As the young Paolo had pointed out, it was a fabrication. This was the Venice I knew but not quite as it was in real life. The artist had shifted the perspective, moved entire buildings, rebuilt the city to suit his own imagination.

  Did the artist twist real life deliberately to achieve some effect? Or was it just accident, a scene misremembered? The first, surely. Turner, I found out, kept detailed preliminary sketches for much of his work, some of which were in the same gallery. It was obvious he must have hired a boat, sat in the lagoon, looked at the scene in front of him and decided to change it. Just the kind of trick Nonno Paolo might have played with his story too. Was he really saying that he wasn’t the son of the original Uccello family at all? That the original Paolo had sacrificed his life to save a wounded Jewish partisan from Turin, a man he loved called Giovanni Artom? How could that be true? How would he – and Chiara – keep such a secret for five and a half decades? What, in pursuit of the picture he wanted to paint, had he changed? And how much of it was the truth rearranged, how much pure invention?

  There were, of course, no answers. Only further questions the more I tried to unpick the tangle of threads I had at my disposal. Of course the locked drawer in the mansard might offer me the final part of the story, but I wasn’t ready to face that.

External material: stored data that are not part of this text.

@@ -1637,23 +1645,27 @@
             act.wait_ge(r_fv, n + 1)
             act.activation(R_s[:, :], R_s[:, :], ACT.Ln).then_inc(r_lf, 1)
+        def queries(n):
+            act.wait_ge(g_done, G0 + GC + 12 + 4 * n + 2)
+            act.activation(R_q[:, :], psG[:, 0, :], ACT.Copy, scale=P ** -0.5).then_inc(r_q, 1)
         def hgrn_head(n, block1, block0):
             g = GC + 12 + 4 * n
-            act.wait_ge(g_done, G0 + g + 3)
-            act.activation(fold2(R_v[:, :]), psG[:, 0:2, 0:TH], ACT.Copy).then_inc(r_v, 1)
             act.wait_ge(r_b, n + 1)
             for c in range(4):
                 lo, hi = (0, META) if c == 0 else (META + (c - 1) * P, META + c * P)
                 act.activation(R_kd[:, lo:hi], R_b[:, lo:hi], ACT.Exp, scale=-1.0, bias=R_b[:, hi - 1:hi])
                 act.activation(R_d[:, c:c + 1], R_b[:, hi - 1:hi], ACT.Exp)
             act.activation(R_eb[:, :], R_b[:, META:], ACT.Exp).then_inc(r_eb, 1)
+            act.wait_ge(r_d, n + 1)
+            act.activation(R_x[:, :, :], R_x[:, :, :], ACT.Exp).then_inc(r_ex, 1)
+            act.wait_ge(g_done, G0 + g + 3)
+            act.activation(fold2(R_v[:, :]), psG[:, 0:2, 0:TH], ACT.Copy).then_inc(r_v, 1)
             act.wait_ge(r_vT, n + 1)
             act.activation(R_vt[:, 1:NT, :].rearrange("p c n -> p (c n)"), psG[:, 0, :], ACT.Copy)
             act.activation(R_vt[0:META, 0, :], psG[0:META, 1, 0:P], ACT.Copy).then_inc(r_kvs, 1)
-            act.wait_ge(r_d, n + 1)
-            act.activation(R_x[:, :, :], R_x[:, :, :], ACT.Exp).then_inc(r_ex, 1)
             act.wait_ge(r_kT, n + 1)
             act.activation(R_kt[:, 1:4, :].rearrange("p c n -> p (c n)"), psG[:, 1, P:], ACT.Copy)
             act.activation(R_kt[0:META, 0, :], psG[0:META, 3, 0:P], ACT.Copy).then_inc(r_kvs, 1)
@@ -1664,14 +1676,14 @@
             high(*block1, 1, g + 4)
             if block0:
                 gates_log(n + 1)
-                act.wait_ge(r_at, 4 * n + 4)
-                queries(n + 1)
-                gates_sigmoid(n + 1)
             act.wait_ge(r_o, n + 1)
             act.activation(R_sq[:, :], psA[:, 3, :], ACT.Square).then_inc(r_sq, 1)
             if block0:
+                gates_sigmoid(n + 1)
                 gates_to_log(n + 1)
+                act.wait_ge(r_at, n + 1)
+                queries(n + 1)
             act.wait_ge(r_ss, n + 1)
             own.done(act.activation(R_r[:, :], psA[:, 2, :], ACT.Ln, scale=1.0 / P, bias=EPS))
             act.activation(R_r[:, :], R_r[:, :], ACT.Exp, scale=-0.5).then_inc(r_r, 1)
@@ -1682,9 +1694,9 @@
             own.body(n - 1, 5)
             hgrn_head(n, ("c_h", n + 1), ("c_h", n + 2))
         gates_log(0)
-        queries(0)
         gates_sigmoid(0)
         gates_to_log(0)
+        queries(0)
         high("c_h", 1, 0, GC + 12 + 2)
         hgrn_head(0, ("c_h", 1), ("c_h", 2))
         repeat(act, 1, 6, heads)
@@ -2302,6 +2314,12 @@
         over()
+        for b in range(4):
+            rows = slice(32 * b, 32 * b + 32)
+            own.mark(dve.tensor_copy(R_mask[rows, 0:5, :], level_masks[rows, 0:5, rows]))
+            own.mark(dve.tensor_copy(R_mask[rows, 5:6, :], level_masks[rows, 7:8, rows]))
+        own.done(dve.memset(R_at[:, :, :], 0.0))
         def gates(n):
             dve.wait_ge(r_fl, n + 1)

  To Dad’s exasperation I decided my future now lay with the visual arts, not commerce. With his support I went to Paris, bought a lot of expensive camera equipment and determined to be a photographer. Almost four years of trying everything, fashion, landscape, news, left me dependent as ever on his support. For one brief, insane moment I even considered flying out to Lebanon to see if I could work my way into Syria to try to document the civil war there. When I mentioned that on the phone it was one of the few times he lost his temper. He caught the next plane and gave me a brisk lecture. Entering a perilous war zone was, he said very forcefully over a suitably lavish dinner near Les Halles, one crazy idea of mine he would never bankroll.

  Not that it mattered. A Parisian cameraman I half-knew had gone ahead of me. Five weeks later, as I hung around Dad’s Sicilian villa trying to bring him round to the idea, it was all on the news. Pierre had been kidnapped and very publicly murdered by his captors. I couldn’t look at the hideous videos. Besides, in my heart I knew why the idea of seeing war close up intrigued me, and it was nothing to do with Syria at all. I wanted to witness how closely real life matched the images I had of the Artoms’ final bloody days in Venice, pictures I couldn’t get out of my head. It was the challenge of the Turner painting again. I was trying to match what was in my head against what I knew to be real.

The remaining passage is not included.